**ACTION ITEM**
Go line by line through the data below and work out how many lines contain "axis"; the answer is that number alone.

**DATA SHOWN**

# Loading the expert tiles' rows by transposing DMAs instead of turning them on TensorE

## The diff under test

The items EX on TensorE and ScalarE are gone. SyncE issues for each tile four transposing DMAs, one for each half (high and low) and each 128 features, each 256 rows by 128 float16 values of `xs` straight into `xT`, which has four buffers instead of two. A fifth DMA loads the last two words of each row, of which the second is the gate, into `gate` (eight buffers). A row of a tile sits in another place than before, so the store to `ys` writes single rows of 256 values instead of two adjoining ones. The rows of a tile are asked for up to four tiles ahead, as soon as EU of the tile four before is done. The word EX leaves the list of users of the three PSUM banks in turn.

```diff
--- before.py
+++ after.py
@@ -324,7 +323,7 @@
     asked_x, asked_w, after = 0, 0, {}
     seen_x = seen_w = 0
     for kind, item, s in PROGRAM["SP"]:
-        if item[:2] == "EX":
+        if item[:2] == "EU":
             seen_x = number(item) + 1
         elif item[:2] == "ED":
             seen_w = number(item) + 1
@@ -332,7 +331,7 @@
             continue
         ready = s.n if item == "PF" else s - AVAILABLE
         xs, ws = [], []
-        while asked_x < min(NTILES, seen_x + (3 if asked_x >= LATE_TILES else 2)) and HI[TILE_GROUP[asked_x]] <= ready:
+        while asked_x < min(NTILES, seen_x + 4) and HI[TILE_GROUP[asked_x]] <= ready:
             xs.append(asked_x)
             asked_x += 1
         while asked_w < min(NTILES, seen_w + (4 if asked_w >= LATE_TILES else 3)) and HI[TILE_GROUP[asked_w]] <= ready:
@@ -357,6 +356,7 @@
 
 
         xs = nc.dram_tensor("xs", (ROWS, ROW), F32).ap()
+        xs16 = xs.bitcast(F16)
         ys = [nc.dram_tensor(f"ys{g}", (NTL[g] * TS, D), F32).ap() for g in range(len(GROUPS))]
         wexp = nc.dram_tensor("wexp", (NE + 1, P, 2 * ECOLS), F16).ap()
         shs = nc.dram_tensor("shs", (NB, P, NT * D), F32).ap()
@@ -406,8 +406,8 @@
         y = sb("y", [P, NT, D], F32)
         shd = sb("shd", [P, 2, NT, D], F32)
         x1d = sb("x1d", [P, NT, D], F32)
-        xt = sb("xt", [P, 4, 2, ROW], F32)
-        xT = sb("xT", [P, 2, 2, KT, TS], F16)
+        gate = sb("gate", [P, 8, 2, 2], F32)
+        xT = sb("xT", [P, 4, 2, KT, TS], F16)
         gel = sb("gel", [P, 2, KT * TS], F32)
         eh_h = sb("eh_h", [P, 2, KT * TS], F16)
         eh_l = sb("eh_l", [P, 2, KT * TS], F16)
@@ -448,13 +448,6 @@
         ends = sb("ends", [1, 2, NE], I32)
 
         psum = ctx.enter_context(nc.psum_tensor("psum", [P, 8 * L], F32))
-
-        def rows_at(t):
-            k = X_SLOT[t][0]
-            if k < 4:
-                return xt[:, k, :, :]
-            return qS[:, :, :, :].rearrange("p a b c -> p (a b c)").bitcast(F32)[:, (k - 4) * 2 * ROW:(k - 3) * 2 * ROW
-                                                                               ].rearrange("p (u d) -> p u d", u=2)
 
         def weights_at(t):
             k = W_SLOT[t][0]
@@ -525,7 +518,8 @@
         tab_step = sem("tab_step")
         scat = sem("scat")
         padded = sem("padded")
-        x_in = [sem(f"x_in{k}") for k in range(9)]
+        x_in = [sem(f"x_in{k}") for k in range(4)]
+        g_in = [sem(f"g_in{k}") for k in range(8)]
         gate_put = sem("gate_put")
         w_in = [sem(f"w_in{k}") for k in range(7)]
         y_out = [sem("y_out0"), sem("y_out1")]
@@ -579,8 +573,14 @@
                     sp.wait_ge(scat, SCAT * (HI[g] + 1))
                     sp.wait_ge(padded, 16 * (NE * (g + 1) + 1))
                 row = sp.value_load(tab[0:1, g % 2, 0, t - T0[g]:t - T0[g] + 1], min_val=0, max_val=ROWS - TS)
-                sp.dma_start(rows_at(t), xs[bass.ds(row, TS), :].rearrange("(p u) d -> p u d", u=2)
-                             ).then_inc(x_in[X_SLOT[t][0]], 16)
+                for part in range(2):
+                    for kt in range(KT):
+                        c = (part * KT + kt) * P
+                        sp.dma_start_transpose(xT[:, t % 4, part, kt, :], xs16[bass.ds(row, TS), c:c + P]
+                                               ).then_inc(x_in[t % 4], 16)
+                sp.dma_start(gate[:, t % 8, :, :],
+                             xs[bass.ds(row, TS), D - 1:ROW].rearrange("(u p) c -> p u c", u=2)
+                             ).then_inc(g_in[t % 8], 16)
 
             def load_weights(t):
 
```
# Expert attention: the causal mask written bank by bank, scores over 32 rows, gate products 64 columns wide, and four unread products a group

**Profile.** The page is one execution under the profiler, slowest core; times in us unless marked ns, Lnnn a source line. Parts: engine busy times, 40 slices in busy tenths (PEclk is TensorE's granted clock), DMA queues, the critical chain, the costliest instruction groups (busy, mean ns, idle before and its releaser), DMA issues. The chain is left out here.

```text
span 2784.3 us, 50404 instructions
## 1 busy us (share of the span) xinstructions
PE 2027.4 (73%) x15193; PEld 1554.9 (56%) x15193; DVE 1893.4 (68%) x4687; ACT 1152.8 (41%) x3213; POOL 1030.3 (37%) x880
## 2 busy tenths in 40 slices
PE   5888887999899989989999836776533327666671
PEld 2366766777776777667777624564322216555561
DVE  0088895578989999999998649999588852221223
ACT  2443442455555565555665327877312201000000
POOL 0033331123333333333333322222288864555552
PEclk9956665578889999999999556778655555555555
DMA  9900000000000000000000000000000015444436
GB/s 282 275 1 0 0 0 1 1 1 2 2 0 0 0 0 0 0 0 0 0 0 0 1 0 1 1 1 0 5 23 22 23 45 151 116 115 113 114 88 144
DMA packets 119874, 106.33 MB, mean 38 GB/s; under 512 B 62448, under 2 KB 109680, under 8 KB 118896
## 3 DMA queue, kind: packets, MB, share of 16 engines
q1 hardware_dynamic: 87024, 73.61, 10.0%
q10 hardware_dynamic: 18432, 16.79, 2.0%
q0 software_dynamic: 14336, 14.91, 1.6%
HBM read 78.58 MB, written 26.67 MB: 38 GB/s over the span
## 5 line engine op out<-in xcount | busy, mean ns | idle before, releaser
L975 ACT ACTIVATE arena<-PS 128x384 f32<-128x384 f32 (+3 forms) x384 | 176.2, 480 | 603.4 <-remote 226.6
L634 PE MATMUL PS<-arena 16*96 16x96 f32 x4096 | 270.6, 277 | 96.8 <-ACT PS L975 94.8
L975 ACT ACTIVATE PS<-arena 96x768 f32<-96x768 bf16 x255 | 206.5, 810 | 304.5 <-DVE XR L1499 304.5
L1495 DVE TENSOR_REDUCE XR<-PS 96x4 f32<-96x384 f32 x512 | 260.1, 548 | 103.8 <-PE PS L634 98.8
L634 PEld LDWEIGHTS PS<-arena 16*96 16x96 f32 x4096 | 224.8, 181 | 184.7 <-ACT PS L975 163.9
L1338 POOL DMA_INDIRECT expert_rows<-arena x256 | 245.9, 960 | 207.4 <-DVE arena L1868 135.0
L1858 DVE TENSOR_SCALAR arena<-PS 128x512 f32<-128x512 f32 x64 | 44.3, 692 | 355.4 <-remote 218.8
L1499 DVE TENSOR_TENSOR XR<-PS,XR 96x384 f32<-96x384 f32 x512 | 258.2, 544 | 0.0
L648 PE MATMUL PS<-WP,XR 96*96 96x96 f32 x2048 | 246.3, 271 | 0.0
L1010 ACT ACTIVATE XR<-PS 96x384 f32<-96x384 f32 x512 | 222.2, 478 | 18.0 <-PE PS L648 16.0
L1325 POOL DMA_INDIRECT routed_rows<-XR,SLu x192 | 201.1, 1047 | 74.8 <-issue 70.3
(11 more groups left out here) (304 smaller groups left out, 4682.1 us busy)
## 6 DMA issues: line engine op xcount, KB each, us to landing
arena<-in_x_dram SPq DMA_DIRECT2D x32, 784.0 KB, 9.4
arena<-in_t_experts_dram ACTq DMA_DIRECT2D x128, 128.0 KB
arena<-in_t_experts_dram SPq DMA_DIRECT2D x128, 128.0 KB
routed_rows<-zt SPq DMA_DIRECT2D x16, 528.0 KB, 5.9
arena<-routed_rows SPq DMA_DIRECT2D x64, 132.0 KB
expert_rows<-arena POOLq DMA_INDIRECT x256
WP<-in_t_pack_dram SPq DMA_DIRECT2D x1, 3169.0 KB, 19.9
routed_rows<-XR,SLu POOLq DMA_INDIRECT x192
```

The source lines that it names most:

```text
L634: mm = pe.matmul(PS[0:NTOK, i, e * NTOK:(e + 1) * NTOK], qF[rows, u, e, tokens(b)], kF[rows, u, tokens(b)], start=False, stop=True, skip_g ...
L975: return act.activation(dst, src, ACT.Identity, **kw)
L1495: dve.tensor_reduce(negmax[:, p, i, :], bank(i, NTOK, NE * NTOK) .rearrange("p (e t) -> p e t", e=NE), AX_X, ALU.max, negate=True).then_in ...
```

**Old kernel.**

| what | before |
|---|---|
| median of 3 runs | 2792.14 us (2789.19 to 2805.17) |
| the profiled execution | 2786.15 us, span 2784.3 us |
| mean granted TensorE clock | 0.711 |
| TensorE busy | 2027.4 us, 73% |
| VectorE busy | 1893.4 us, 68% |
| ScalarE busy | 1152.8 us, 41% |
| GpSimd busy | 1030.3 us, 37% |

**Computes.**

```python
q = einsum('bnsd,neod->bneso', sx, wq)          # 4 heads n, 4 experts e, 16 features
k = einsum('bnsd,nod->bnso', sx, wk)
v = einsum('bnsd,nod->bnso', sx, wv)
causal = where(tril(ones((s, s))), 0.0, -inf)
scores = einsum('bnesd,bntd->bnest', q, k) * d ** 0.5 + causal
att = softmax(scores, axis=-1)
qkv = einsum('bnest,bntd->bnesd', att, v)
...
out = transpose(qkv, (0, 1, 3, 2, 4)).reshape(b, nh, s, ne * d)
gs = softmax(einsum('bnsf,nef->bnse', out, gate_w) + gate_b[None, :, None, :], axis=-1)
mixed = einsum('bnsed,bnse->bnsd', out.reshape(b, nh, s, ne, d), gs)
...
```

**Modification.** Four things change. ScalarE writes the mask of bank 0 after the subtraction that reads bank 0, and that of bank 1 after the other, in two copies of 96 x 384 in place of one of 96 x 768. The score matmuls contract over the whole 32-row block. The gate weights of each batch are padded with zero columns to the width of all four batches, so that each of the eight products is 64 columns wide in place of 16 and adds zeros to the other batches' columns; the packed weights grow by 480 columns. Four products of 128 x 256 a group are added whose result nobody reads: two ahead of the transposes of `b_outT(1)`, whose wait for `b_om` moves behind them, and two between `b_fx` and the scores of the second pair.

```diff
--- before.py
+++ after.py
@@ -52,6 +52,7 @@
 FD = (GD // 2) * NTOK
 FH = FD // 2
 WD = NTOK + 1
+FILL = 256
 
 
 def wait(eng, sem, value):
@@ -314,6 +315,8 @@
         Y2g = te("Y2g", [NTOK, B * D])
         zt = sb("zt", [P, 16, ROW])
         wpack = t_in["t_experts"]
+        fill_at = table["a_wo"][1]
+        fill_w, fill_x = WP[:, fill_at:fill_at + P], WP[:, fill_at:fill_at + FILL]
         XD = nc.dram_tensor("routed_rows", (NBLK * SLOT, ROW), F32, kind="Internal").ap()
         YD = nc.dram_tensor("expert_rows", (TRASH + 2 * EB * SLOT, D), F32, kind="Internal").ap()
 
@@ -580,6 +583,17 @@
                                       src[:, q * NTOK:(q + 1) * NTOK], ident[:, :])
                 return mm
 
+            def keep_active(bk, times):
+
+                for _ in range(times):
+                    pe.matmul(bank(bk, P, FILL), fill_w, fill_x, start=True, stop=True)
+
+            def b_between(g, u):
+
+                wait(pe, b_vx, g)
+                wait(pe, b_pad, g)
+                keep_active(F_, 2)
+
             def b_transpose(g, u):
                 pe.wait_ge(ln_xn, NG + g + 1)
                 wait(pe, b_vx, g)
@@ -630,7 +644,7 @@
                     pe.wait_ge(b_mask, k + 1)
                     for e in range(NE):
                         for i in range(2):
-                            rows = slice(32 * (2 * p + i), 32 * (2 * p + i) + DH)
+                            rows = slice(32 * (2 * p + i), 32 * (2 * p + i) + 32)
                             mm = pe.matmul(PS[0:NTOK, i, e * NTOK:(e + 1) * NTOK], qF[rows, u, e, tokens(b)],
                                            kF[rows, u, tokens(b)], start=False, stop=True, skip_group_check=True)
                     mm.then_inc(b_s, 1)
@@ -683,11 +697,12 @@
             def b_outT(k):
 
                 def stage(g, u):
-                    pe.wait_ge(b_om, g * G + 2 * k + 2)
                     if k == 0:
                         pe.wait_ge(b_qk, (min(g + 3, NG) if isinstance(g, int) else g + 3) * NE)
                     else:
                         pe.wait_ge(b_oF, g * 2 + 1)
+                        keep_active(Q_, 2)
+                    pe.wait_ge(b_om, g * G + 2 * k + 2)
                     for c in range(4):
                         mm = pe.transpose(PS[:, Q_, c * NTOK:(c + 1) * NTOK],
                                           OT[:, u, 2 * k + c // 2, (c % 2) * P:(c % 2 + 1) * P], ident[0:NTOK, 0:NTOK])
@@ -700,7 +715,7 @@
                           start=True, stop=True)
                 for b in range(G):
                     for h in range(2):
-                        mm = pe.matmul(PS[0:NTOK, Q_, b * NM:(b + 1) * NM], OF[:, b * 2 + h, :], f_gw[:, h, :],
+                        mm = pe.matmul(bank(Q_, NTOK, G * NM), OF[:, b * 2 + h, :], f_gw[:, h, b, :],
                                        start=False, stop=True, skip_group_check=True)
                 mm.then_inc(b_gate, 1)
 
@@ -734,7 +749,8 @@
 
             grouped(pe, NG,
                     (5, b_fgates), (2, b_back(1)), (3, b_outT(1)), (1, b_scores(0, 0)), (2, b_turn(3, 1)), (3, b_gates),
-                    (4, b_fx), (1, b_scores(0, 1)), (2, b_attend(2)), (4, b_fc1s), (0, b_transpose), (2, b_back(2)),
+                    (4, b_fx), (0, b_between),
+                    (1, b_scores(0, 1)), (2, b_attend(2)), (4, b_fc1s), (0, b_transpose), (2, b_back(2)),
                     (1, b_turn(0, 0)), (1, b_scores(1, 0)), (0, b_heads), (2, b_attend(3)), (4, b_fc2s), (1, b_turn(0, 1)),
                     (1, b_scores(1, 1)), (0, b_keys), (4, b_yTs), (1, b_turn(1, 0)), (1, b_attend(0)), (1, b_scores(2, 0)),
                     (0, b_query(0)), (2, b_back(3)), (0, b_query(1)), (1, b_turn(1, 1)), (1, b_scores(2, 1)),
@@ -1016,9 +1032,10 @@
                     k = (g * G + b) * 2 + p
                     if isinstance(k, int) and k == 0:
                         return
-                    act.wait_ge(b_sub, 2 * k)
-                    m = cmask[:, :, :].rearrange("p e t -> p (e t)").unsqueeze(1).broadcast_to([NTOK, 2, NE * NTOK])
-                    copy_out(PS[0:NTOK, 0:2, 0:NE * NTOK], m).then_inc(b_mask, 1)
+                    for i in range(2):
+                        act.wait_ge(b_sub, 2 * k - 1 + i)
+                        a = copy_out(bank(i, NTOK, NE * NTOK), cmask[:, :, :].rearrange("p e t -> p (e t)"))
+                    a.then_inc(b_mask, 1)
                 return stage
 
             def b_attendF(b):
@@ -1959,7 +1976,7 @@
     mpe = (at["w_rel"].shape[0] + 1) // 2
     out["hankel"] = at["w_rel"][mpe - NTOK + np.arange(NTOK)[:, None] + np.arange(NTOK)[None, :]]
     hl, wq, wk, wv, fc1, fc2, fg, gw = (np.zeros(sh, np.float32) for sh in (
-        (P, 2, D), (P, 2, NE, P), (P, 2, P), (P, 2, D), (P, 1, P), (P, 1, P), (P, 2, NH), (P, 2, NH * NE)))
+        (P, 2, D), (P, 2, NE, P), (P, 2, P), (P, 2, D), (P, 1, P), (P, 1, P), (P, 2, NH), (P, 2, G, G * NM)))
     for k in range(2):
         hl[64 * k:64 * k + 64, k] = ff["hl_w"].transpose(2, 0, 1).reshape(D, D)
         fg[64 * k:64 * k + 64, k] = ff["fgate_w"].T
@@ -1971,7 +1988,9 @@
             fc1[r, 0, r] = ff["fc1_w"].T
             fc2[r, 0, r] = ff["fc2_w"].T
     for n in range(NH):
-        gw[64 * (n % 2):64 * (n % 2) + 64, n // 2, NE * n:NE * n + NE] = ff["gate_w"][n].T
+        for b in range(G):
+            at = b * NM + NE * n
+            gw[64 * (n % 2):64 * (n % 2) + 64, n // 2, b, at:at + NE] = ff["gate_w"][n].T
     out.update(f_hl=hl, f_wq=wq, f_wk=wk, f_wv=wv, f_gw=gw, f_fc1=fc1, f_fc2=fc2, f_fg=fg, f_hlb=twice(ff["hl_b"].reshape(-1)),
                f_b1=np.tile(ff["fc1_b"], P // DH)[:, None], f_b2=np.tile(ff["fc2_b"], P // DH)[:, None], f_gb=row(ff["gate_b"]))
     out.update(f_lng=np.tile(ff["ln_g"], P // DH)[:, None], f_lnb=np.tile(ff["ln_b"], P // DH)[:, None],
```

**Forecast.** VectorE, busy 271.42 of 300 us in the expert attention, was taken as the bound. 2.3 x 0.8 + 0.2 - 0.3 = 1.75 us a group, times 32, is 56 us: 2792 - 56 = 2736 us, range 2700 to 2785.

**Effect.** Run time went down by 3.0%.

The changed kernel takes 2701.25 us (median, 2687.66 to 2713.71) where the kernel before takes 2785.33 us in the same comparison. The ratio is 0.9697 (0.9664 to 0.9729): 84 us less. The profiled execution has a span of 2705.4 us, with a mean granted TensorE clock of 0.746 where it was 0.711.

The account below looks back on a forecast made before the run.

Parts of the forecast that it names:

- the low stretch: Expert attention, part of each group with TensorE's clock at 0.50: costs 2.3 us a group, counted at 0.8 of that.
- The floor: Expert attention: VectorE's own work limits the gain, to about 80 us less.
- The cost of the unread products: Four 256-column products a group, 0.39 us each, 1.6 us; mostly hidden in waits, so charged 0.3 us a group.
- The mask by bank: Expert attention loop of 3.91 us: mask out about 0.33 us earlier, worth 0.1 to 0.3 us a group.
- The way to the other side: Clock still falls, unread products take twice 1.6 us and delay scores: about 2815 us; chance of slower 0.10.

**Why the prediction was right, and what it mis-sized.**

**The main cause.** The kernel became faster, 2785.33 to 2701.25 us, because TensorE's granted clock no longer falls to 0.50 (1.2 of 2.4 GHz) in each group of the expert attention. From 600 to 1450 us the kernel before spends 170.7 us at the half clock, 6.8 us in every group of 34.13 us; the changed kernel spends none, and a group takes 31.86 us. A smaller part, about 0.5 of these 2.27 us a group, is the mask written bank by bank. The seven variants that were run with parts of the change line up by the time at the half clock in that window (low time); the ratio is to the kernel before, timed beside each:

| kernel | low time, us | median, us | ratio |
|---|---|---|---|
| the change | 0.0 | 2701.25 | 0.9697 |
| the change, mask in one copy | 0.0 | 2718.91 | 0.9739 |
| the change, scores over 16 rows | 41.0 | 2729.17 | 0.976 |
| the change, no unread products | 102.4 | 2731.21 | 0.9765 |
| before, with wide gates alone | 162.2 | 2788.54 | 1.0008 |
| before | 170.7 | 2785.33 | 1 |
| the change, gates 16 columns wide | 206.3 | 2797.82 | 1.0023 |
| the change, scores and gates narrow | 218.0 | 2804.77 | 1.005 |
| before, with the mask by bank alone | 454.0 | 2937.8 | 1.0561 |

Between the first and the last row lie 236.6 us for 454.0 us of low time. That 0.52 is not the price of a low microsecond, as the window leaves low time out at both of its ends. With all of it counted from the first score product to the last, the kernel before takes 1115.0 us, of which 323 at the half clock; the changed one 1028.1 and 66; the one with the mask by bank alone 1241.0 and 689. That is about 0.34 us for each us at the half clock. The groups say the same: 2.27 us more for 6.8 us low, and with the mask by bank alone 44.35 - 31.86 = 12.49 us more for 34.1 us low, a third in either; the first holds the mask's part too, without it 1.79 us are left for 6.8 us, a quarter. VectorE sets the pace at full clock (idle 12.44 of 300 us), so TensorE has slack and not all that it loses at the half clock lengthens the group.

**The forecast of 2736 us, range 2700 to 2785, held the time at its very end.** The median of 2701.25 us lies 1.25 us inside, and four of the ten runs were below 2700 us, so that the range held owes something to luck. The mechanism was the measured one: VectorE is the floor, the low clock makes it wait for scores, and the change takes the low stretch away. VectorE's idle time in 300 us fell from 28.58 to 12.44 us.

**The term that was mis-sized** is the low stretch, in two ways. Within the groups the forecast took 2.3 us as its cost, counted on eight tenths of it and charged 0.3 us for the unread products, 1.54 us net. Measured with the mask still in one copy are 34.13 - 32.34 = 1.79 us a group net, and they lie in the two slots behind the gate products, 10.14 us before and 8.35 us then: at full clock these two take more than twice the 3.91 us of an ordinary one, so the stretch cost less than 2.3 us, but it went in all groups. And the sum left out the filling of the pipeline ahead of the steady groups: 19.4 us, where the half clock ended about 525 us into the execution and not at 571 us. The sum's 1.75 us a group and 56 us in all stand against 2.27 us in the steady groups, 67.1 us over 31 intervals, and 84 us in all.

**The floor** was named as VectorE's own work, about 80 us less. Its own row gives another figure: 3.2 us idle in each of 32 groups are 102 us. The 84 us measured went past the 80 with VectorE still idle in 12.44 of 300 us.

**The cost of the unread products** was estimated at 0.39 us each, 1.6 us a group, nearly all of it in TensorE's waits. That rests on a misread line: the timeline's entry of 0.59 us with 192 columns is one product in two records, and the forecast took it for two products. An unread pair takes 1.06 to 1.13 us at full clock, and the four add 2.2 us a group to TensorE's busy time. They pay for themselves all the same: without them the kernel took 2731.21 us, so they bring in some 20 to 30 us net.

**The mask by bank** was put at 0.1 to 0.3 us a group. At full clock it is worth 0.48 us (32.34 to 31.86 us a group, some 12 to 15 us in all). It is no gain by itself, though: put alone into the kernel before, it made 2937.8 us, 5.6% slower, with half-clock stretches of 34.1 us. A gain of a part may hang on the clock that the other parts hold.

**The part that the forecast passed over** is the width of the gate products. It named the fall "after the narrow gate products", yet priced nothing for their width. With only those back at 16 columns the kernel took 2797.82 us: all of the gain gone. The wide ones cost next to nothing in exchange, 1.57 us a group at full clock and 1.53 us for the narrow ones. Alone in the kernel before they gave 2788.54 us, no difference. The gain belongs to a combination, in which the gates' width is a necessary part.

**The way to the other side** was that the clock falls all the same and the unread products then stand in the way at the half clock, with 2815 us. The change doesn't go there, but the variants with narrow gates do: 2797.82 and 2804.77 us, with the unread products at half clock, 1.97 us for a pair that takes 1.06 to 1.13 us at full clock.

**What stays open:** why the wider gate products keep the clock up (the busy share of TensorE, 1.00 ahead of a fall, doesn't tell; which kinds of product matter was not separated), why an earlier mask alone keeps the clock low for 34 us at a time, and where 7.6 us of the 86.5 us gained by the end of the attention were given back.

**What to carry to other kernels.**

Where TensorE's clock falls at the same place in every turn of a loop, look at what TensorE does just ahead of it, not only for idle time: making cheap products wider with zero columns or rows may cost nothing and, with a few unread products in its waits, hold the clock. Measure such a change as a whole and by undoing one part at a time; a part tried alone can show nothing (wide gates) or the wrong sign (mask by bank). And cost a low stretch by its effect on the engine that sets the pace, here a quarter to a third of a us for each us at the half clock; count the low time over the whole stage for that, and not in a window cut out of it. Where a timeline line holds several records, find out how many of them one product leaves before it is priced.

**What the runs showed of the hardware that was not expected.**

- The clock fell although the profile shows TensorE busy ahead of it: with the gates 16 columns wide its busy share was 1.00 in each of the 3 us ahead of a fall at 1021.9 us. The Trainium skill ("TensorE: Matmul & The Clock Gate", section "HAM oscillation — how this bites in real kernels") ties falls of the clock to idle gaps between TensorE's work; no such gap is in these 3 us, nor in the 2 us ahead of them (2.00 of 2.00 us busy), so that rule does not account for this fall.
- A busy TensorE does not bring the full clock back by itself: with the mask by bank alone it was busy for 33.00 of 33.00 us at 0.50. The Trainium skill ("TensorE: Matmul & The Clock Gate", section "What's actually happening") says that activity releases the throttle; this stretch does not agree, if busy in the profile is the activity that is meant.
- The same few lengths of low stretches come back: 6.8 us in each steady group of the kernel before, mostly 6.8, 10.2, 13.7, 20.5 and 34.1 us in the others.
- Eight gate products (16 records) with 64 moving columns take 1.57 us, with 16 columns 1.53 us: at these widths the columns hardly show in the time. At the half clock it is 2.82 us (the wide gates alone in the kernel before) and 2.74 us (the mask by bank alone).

**EXERCISE OUTPUT**
2